7 thoughts on “How Do You Create Trust?”

  1. Hi Johanna! An interesting question indeed. Generally, I believe that trust has to be extended at first, not somehow “earned”. So at the beginning of a relationship, I am advocating a “trustful” approach – meaning I tend to trust others unless they prove untrustworthy (sadly it seems this can be done in numerous ways). In your ENT example, that’d mean that you would trust your doctor first unless he gives you the reason to loose that trust (which in this case he did). Usually, when someone loses my trust, I try to figure out:
    1. why would the person behave in such a way (is there some explanation to that
    2. is there something I might have done / said (not done / not said) that may have led to this behavior?
    3. is there possibly some context missing?
    Only when I fail to understand the behavior, the trust gradually erodes.

    1. Hi Tom, I do like these questions with relationship to congruence: other, self, and context. Very nice.

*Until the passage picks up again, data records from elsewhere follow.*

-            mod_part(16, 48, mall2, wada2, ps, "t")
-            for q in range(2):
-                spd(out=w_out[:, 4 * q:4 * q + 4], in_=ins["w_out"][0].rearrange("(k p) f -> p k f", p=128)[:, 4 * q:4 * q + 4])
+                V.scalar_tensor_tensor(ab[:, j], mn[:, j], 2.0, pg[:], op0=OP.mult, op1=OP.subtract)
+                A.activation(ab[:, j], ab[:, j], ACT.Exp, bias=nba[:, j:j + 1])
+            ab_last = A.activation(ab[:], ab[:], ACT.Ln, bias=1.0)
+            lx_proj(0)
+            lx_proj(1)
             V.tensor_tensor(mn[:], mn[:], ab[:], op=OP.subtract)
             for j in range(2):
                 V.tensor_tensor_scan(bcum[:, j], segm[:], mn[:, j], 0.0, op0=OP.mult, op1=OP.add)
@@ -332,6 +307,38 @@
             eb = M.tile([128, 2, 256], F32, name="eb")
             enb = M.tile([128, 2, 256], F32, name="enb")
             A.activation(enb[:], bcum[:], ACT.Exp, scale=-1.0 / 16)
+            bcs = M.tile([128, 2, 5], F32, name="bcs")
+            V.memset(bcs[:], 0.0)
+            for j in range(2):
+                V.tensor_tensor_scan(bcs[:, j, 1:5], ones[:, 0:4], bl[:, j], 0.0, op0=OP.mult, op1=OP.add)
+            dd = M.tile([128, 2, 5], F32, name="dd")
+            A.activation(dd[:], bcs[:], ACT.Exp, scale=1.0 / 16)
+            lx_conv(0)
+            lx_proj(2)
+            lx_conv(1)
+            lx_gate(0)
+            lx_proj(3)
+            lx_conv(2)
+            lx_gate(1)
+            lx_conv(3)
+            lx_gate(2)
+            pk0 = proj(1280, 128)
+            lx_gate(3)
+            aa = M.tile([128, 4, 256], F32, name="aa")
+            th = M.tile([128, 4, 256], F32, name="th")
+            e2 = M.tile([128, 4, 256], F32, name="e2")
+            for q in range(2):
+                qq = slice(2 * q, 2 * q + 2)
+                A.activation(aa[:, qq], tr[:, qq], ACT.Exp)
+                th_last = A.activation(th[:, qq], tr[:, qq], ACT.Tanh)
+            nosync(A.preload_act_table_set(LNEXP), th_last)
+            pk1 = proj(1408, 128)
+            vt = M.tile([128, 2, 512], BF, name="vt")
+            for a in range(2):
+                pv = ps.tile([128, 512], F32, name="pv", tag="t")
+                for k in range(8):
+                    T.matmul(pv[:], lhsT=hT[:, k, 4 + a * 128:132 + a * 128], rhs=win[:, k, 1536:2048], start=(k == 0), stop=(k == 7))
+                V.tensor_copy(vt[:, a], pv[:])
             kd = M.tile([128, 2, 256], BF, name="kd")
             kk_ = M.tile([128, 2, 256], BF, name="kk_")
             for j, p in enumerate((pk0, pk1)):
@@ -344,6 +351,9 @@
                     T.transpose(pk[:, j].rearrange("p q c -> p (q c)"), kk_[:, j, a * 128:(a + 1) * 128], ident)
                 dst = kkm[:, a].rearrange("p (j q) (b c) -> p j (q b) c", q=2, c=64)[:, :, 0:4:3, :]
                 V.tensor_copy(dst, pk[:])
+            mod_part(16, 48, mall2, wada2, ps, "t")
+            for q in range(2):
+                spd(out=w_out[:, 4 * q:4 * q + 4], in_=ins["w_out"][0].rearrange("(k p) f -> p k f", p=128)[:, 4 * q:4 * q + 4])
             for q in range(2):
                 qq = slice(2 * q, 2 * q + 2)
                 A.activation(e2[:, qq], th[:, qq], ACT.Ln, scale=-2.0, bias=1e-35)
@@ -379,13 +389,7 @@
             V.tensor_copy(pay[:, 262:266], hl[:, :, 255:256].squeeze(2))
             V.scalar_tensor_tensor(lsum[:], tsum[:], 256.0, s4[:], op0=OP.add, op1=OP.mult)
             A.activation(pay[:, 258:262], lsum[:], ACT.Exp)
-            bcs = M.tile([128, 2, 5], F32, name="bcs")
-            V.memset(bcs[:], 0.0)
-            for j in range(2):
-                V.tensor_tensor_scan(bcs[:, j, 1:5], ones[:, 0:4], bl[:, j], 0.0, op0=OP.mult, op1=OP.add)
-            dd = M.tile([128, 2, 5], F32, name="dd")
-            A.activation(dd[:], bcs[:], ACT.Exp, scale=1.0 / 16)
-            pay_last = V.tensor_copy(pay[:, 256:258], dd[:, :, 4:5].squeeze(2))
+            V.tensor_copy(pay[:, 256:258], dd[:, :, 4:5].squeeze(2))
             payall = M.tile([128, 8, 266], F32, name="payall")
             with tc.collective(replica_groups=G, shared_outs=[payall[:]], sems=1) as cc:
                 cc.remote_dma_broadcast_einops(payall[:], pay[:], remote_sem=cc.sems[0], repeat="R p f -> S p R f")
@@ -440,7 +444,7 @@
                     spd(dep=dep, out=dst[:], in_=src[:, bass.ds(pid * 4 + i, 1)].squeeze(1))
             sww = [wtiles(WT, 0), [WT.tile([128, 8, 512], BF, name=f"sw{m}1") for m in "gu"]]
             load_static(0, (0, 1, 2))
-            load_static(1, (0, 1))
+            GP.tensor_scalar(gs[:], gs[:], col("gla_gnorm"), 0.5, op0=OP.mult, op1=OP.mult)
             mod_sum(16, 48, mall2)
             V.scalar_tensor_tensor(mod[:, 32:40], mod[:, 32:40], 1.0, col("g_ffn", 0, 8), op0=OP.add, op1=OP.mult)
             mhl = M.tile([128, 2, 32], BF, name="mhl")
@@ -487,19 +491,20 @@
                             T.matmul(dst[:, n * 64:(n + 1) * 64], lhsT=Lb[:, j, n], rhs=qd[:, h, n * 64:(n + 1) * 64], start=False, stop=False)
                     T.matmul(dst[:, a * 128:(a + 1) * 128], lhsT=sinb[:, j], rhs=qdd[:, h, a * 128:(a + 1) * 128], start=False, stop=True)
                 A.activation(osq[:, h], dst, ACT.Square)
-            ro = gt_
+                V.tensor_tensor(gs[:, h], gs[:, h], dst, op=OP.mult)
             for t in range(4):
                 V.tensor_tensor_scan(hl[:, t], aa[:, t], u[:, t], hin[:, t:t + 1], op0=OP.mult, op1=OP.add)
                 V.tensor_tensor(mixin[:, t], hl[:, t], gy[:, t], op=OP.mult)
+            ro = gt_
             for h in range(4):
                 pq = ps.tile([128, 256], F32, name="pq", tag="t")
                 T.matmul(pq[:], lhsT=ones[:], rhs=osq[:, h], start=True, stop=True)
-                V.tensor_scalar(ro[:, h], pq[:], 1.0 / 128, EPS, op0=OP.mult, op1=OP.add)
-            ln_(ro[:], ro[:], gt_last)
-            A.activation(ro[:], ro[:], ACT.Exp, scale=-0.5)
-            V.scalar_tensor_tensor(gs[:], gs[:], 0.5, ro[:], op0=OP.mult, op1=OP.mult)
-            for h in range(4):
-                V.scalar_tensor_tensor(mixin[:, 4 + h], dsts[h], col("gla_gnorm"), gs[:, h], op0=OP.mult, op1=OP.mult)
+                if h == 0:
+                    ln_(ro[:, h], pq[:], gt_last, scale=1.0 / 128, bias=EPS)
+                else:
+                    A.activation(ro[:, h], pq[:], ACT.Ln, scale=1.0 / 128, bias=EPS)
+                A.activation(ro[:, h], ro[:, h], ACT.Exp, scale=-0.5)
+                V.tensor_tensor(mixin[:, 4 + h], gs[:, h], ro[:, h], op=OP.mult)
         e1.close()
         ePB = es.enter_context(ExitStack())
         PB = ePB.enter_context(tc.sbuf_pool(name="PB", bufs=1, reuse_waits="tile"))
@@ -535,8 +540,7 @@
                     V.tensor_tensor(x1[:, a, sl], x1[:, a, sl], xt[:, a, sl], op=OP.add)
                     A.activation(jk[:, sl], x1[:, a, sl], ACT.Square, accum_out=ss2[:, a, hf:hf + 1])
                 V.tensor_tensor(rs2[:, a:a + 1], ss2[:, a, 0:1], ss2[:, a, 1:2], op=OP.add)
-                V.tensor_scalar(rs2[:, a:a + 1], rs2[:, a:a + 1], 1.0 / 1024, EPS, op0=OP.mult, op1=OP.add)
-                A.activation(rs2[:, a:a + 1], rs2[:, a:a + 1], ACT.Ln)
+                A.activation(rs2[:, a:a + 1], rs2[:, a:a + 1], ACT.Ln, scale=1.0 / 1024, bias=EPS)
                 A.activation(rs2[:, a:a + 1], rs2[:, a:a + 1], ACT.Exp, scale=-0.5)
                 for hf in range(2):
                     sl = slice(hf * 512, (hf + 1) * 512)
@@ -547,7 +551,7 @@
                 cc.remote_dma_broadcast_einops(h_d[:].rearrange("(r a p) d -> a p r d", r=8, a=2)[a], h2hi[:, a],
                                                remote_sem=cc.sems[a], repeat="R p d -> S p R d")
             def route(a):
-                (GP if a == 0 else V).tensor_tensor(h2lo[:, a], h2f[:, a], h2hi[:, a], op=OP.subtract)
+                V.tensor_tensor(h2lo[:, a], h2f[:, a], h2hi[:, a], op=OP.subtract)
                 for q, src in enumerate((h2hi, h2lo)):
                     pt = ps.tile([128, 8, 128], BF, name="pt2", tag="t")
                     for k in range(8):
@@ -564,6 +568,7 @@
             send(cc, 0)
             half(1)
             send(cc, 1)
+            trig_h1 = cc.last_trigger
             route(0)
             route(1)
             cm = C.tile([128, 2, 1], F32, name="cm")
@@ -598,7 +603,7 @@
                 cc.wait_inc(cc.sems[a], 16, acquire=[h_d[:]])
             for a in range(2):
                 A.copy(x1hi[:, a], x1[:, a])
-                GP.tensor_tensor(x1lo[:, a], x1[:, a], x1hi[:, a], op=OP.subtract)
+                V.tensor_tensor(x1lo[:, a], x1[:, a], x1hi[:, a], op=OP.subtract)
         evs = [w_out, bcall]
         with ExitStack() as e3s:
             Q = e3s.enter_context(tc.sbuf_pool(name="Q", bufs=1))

      Yes, I think that when we lack understanding on either side, we erode trust with each other.

      1. In the US, it’s otolaryngology. They are the first line of defense for vestibular problems. The ear part.

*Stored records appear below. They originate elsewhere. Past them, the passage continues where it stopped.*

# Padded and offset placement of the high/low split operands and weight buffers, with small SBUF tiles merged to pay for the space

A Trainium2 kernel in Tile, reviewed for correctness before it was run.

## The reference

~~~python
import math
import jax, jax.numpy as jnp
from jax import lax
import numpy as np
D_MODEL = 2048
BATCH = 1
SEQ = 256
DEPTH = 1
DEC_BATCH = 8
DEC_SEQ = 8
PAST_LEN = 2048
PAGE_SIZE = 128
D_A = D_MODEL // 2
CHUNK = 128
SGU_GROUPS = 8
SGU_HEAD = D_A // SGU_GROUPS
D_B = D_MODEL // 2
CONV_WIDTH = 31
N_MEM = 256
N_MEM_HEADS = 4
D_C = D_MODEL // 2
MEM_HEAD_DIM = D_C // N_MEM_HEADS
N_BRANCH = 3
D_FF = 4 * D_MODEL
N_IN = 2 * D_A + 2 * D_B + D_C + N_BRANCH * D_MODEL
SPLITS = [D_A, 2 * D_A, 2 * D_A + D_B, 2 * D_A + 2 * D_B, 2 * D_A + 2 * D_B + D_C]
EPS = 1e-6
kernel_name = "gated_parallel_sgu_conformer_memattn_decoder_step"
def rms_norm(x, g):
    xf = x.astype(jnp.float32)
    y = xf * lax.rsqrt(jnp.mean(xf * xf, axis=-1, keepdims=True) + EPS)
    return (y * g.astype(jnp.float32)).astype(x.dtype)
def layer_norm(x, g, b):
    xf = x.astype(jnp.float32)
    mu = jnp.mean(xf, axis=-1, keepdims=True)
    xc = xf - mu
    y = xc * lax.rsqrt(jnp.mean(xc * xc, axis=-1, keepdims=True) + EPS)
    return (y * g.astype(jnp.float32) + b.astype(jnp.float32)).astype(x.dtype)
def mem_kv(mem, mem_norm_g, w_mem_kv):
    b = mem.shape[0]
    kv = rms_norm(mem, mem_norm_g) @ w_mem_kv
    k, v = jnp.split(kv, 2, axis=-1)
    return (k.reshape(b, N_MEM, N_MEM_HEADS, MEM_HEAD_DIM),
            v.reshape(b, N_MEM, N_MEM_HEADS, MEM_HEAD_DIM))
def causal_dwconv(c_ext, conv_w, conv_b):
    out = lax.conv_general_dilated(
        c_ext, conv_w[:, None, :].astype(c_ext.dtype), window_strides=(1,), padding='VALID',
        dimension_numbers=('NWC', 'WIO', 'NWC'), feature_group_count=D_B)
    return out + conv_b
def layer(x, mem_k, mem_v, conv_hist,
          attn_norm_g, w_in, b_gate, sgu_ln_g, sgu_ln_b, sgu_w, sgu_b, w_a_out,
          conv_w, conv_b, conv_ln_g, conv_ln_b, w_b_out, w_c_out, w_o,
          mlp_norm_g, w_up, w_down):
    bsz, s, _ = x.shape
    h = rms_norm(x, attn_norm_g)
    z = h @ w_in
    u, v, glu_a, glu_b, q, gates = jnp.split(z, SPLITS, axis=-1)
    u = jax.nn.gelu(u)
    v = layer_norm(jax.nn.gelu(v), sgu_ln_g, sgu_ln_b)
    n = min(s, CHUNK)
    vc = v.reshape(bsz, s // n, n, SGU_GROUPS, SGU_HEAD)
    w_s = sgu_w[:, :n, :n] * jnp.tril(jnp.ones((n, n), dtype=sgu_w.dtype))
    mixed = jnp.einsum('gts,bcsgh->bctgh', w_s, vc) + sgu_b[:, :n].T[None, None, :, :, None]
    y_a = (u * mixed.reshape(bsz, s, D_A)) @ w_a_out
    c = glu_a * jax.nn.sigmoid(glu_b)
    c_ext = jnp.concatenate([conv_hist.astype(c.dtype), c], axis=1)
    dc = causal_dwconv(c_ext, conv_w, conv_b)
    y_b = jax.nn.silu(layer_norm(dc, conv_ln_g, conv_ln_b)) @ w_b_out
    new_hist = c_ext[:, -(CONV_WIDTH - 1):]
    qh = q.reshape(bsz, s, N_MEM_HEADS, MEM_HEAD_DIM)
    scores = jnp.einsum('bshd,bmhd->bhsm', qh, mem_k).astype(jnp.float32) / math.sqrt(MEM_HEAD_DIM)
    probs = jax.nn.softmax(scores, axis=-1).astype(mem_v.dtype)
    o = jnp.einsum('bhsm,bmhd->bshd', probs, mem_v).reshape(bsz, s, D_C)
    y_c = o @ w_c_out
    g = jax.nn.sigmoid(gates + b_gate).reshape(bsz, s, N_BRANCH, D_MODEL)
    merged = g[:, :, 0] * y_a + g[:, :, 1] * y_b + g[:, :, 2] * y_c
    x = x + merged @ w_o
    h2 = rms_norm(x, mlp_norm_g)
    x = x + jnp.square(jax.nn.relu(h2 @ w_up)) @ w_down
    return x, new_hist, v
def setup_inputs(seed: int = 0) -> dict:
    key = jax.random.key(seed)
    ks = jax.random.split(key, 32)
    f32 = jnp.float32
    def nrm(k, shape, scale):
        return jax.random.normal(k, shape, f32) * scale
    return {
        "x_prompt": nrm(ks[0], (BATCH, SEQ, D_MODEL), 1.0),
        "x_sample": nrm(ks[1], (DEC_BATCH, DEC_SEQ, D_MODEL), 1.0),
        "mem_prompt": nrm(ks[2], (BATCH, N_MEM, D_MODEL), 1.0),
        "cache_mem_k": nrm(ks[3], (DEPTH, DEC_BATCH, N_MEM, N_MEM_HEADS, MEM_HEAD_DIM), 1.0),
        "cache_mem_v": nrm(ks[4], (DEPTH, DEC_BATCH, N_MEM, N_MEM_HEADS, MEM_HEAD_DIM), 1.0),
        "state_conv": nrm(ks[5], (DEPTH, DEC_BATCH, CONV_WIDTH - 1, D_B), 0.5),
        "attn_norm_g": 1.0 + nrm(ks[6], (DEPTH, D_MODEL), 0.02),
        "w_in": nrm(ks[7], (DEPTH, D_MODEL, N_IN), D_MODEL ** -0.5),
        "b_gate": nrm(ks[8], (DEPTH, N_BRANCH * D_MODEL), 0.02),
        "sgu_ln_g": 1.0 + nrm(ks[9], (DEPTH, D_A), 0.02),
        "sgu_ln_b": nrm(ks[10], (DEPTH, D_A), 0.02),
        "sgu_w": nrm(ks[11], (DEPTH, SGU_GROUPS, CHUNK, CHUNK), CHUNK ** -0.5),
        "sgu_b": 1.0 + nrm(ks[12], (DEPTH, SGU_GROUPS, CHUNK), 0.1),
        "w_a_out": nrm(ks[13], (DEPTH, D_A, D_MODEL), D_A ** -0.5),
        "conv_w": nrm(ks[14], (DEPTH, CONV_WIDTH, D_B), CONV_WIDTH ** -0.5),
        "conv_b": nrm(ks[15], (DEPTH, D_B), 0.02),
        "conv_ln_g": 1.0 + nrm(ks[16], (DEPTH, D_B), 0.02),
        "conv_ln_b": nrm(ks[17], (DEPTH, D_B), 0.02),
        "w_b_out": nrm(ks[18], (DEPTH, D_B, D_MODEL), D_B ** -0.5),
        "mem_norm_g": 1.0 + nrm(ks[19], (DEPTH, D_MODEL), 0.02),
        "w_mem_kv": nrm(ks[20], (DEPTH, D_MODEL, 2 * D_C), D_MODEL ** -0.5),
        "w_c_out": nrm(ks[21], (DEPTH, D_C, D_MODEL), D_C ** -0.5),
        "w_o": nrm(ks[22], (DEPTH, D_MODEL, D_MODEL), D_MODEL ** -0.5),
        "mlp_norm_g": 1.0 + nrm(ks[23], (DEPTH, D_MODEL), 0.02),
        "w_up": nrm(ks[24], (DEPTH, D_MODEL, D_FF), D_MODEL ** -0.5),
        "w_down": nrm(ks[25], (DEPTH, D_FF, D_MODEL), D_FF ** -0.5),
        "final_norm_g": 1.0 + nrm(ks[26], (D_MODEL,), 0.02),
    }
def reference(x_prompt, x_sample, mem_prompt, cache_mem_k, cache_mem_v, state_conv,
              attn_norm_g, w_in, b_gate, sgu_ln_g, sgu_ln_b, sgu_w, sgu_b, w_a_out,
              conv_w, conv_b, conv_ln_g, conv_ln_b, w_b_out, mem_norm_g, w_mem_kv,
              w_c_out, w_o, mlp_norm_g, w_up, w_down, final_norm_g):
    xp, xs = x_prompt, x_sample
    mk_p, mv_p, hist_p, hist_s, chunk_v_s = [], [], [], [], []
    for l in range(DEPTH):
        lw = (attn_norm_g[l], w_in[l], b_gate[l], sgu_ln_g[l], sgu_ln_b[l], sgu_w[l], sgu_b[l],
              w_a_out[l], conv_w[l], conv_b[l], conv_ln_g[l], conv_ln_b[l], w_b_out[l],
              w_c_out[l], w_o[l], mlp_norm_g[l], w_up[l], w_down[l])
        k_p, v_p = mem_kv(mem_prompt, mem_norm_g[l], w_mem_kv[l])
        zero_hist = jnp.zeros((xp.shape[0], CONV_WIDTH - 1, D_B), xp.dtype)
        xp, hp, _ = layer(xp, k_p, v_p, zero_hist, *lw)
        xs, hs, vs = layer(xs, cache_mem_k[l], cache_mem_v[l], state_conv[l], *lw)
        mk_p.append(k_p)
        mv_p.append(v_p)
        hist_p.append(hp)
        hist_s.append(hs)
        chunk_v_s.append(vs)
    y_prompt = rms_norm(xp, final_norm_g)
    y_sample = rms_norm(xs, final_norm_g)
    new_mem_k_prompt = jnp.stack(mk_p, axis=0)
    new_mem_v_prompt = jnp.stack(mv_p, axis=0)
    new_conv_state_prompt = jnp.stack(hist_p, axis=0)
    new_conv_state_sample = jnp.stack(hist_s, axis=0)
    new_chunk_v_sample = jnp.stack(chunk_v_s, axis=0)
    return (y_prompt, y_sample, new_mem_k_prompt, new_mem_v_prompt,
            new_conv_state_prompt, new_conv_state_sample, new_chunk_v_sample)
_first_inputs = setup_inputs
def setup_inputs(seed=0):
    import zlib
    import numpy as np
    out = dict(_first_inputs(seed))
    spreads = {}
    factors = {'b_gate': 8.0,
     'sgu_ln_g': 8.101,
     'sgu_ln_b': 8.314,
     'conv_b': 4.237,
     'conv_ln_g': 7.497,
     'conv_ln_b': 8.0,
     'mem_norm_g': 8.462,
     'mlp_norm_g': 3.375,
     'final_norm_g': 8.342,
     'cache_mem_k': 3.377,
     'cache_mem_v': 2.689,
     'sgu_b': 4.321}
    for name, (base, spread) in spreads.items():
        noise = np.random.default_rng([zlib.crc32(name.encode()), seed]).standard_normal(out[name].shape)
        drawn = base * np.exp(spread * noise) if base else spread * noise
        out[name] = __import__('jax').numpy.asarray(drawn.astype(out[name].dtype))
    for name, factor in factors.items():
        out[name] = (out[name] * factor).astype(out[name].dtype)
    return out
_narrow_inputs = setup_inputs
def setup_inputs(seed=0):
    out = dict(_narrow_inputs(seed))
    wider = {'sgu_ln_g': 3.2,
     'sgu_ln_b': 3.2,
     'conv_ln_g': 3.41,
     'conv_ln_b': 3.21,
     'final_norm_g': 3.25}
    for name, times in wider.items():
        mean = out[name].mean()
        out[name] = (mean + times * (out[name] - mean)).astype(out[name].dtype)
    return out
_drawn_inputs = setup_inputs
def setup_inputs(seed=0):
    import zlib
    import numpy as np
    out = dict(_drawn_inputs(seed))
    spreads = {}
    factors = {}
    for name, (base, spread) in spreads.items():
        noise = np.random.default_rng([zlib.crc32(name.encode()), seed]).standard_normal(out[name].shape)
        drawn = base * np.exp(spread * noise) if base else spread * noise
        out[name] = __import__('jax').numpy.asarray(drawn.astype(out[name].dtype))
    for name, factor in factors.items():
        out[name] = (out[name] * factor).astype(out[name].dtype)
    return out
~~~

        Since the eustachian tubes connect everything, they study the ears, nose, and throat. It’s actually quite interesting. Although, they, as with many neurologists, have very few people skills. My theory is that’s because they so often provide bad news and no medical hope. I have met a couple who are more human :-)

  2. Hi Johanna –

    According to a couple of sources I checked, trust is defined as reliance on the integrity, strength, ability, surety, etc., of a person or thing; confidence; the belief that someone or something is reliable, good, honest, effective, etc.

    Then I thought about people I trust, and the behaviors they exhibit that led to that trust. They:

    – Tell me thoughtfully what they perceive to be the truth about my behavior or a situation, assuming positive intent, not just what they think I want to hear or what will advance another agenda.
    – Make their best effort to meet commitments they make, or if a problem develops, to notify me as soon as possible so we can collaborate on alternatives.
    – Behave consistently in ways that reflect and are aligned to their values. If those values have changed, being transparent about the growth that led to the change.
    – Respect confidentiality and to make any conflicts of interest or impropriety known early on in a discussion.

    So I hope that when people choose to trust me, I model these behaviors, thus reinforcing that trust.

    Thank you for making me more conscious of it!

    Terry

    1. Terry, you are welcome.

      I like that thoughtful approach to feedback. I think that’s missing from my post. Solomon infers it, but I don’t remember if he specifically discusses feedback. I agree with you, it’s a big part of trust.